アフターコロナはセンスの価値が高まる

どんな職業でも、初心者はスキルの習得から入ります。新入社員に求められるのは、まず仕事を覚えること。「自分はセンス抜群なんで、スキルは学ばなくても大丈夫です」といったところで、誰も相手にしません。

それよりも、着実にスキルを高めていくほうが評価は高い。初心者の段階では、スキルの価値が高いということ。「あれができます、これができます」というレベルです。

入社から5年10年と働き、一人前のスキルを身につけたあとは、だんだんセンスに価値が置かれるようになります。業務をちゃんとこなせるのは当たり前。そのうえでどれだけ高い成果を出せるのか。ここはセンスの問題になります。

さらに一流、超一流となるにしたがって、能力のうちでセンスが占める割合は圧倒的に大きくなります。どんな世界でも、超一流のプロたちにスキルの差はありません。多少の得意、不得意はあるにしても、必要なスキルはすべて身につけている。プロの野球選手やサッカー選手を見ればわかるでしょう。

経営者による戦略的な意思決定はスキルだけではどうにもならない仕事の最たるものです。どれだけ『社長の教科書』みたいな本を読み込んでも、それだけでは社長になれません。

しかも、経営センスは履歴書に書けない。労働市場に、経営者のオープンマーケットがないのはそのためです。「プロ経営者」と呼ばれる人たちは、みんな顔と名前を知られ、相対取引で会社を移ります。

経営者でなくても、ある分野で超一流と認められた人たちは、みんな名指しで引き抜かれます。裏返せば、オープンな労働市場で求められているのは、履歴書に記載できるスキルだということです。働き方改革で議論された「同一労働同一賃金」というのも、スキルを問題にしています。

楠木 建、杉浦 泰『逆・タイムマシン経営論』(日経BP)

一般論でいえば、スキルに支払われる報酬は少なく、センスに支払われる報酬は多い。年収が数千万円、数億円という人たちは、センスでそれだけ稼いでいるわけです。

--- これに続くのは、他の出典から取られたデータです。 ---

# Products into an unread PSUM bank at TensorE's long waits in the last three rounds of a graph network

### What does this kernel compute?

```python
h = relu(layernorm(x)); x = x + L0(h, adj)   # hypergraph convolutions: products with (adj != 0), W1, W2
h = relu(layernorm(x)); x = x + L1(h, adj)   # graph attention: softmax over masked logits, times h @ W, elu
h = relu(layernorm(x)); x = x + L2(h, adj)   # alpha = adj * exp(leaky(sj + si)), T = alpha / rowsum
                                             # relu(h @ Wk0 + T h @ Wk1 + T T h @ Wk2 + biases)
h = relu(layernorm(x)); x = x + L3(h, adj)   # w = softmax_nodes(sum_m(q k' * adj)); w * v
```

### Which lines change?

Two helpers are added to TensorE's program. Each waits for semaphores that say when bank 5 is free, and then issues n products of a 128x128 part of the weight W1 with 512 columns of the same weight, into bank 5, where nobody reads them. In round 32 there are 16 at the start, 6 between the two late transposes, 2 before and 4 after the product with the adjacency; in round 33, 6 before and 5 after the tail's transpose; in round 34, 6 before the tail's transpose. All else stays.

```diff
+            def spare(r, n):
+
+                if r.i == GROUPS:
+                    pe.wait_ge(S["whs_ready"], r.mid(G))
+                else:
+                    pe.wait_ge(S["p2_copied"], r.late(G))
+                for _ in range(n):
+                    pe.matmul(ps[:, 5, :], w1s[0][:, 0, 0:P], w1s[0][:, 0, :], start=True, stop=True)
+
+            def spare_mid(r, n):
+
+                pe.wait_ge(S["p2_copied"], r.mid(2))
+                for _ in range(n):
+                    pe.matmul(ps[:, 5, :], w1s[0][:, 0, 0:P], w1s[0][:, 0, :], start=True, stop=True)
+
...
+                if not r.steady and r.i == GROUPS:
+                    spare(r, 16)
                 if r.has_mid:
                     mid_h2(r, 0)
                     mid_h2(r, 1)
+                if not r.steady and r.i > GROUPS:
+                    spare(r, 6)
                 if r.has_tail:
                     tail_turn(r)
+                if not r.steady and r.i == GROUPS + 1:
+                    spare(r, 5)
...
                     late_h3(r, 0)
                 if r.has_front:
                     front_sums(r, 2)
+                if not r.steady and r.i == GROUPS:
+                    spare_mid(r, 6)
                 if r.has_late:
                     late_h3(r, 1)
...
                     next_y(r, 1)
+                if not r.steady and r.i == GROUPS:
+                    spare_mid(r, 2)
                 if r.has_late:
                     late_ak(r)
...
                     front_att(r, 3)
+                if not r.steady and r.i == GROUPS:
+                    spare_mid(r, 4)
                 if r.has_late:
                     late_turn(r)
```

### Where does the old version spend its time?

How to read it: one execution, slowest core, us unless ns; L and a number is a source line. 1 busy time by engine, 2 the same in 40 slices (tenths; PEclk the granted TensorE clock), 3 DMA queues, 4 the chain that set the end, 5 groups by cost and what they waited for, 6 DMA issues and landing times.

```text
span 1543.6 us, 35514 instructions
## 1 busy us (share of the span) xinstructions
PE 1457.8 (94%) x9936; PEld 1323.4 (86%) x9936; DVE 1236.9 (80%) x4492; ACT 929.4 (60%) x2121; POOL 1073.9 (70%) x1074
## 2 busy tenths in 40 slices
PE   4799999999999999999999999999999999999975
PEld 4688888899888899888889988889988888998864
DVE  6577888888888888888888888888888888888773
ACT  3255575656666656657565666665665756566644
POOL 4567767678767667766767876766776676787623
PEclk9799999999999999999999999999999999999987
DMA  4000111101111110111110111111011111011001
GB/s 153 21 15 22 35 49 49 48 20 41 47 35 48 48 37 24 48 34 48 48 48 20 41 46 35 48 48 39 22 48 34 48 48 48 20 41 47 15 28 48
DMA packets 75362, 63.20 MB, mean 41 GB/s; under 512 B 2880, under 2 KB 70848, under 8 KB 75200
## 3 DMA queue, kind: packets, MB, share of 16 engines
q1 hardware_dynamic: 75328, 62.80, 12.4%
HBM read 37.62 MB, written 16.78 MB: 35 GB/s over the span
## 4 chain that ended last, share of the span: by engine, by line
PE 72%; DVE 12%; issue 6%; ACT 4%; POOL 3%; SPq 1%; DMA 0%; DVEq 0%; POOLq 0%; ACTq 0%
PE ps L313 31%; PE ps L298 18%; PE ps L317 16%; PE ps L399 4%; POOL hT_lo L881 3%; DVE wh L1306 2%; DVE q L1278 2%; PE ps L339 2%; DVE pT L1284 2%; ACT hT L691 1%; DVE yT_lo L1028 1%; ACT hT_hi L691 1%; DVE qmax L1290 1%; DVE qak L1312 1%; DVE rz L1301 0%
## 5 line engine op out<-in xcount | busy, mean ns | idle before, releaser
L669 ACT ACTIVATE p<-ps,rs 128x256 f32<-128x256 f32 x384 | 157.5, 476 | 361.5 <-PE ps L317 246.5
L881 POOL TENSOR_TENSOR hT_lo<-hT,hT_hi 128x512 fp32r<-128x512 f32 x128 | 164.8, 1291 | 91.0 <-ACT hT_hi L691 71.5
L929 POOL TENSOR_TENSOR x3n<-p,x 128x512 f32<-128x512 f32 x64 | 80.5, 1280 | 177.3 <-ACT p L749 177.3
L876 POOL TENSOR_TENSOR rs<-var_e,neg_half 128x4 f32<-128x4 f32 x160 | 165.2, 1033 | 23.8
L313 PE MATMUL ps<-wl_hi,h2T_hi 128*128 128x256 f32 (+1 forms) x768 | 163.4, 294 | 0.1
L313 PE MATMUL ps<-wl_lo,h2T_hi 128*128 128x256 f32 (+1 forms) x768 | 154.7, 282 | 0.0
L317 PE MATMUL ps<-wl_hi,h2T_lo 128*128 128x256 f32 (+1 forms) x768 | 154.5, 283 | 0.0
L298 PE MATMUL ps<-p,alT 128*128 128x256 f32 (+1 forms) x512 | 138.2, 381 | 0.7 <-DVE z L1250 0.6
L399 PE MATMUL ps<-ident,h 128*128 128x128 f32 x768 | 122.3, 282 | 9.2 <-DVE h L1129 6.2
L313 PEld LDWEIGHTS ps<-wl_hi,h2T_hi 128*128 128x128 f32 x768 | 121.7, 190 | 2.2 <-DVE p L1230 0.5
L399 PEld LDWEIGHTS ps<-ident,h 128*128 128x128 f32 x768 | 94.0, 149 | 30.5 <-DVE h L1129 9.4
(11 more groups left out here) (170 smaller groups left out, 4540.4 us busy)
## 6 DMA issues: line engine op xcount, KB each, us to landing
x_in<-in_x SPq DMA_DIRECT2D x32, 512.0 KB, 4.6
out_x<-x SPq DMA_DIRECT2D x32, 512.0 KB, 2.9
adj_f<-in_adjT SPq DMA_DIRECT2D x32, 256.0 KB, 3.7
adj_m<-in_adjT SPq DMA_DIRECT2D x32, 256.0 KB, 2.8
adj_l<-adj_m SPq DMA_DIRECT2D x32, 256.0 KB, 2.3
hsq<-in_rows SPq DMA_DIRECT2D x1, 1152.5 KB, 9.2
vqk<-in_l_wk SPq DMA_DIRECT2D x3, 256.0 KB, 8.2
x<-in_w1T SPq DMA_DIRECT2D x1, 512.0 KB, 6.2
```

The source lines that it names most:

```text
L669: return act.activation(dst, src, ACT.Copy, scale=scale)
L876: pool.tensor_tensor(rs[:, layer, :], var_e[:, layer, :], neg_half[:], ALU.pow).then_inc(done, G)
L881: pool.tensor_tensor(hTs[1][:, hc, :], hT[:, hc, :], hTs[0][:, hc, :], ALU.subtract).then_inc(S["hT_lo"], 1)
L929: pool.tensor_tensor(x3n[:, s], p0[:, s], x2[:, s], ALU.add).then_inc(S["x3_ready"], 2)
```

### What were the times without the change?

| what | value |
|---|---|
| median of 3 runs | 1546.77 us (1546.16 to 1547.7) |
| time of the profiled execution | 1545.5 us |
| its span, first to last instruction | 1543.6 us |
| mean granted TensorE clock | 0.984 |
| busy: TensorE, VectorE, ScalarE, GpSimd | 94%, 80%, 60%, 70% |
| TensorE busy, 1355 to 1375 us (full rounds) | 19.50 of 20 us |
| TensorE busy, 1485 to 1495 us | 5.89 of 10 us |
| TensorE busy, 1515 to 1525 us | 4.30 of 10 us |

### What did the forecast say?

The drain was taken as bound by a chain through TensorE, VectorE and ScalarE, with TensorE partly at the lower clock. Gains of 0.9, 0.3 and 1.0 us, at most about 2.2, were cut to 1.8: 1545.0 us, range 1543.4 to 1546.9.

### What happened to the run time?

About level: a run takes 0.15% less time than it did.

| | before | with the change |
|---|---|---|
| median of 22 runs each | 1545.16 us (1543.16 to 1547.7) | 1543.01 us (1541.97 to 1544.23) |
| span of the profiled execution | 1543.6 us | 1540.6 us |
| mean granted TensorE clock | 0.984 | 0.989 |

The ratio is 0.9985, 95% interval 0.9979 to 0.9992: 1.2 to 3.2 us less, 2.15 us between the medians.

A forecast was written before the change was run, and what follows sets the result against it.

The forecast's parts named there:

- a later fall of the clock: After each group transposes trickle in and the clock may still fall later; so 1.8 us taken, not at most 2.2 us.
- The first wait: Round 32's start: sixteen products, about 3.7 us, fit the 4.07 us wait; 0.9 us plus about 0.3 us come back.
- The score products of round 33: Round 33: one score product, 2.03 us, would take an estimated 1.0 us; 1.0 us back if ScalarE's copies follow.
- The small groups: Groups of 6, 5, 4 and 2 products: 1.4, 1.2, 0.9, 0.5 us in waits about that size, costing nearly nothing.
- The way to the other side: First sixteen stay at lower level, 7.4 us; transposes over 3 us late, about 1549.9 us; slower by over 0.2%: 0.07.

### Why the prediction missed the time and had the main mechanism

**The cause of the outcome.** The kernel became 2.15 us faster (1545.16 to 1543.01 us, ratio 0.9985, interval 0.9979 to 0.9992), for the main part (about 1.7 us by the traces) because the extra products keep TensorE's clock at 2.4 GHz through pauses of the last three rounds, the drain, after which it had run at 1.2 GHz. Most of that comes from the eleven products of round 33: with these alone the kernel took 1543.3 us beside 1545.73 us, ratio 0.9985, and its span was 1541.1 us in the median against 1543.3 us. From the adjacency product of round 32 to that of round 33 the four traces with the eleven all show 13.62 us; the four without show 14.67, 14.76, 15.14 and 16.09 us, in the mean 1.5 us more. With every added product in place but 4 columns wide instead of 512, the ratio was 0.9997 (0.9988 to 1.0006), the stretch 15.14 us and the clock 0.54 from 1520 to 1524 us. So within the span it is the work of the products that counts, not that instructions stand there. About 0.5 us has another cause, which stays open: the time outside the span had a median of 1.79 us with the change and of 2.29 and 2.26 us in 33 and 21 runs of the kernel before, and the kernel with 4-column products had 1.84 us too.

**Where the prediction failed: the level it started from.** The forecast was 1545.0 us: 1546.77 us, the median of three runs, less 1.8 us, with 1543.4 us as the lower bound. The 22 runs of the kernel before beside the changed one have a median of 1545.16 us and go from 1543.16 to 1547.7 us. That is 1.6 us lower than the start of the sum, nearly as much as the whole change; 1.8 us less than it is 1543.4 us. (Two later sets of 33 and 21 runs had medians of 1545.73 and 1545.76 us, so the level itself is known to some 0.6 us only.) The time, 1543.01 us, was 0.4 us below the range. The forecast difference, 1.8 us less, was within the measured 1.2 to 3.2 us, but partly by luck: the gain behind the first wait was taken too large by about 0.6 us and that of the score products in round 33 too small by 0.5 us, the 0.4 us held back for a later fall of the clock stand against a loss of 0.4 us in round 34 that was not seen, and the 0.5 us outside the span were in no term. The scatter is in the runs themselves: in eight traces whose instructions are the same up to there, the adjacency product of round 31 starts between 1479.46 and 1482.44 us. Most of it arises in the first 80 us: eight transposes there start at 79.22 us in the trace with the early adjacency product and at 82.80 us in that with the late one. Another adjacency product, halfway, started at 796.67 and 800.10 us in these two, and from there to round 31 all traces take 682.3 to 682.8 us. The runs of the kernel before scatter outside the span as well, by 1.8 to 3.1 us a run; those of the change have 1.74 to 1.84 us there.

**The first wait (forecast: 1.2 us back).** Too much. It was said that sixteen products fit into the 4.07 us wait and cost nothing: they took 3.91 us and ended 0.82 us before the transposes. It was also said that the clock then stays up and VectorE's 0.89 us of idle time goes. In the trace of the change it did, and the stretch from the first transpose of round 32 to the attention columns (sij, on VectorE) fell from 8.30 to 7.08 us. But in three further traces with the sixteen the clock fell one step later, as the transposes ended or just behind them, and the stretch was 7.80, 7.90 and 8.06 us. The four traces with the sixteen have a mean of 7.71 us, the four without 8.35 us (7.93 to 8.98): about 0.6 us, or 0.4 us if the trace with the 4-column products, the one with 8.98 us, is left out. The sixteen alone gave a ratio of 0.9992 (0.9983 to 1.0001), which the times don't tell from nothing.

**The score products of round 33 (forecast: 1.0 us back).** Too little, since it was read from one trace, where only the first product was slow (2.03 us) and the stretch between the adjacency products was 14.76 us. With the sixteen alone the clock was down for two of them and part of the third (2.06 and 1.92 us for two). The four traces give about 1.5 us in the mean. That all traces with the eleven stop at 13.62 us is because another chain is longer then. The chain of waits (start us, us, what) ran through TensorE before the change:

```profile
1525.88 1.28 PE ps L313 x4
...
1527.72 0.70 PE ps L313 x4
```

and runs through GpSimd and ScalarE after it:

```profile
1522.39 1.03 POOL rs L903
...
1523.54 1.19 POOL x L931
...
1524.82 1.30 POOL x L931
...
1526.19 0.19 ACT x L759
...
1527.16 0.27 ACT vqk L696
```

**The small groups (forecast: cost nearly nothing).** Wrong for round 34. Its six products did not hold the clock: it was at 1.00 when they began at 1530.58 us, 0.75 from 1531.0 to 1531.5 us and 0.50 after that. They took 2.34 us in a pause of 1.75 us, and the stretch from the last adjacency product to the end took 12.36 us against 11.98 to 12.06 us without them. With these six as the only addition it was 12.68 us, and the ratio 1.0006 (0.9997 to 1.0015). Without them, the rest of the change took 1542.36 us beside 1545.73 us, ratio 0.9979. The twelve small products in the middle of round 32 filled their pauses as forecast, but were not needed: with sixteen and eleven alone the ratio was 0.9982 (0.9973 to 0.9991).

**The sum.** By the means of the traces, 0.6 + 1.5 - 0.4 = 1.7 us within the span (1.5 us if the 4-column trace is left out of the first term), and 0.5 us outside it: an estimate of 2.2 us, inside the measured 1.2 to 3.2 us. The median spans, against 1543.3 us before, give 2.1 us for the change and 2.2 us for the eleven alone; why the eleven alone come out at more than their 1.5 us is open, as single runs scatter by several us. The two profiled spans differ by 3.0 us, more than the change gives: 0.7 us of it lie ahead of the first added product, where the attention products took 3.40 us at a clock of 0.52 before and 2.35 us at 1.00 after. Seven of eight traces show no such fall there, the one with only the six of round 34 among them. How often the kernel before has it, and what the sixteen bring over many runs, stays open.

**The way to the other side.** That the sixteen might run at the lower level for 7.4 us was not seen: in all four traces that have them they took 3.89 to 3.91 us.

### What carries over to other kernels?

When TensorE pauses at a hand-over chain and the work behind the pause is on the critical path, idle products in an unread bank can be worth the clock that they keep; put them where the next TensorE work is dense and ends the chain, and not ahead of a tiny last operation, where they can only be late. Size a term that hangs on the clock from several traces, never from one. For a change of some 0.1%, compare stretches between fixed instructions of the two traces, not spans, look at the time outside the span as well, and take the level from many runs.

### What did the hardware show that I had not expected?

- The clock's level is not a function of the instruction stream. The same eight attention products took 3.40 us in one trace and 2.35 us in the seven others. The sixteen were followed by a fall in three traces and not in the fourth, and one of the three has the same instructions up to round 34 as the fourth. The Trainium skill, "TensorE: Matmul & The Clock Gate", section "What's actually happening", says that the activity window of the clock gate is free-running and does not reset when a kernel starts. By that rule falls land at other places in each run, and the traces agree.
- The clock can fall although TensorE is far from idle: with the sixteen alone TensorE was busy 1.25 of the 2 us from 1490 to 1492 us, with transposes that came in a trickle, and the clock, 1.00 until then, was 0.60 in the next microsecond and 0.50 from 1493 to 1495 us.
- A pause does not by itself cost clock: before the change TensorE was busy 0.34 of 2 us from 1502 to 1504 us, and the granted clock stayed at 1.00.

そこで問題となるのは、センスの評価。「あの人はセンスがいい」と評価できるのは、その人よりもセンスが優れている人だけです。むちゃくちゃセンスがわるい人に「あなたってセンスがいいですね」と褒められたときほど、不安になることはありません(笑)。

前編と合わせて考えると、次のようにいえます。

アフターコロナの世界では、多くの人が不要と思いがちな能力の価値がむしろ高まる。同時に、みんなが身につけたがるスキルはコモディティ化し、センスがますますものをいうようになる。センスには高い報酬が支払われ、そのセンスを評価できるのはセンスがある人だけに限られる。

この傾向は現在も当てはまりますが、アフターコロナではさらに加速すると私は見ています。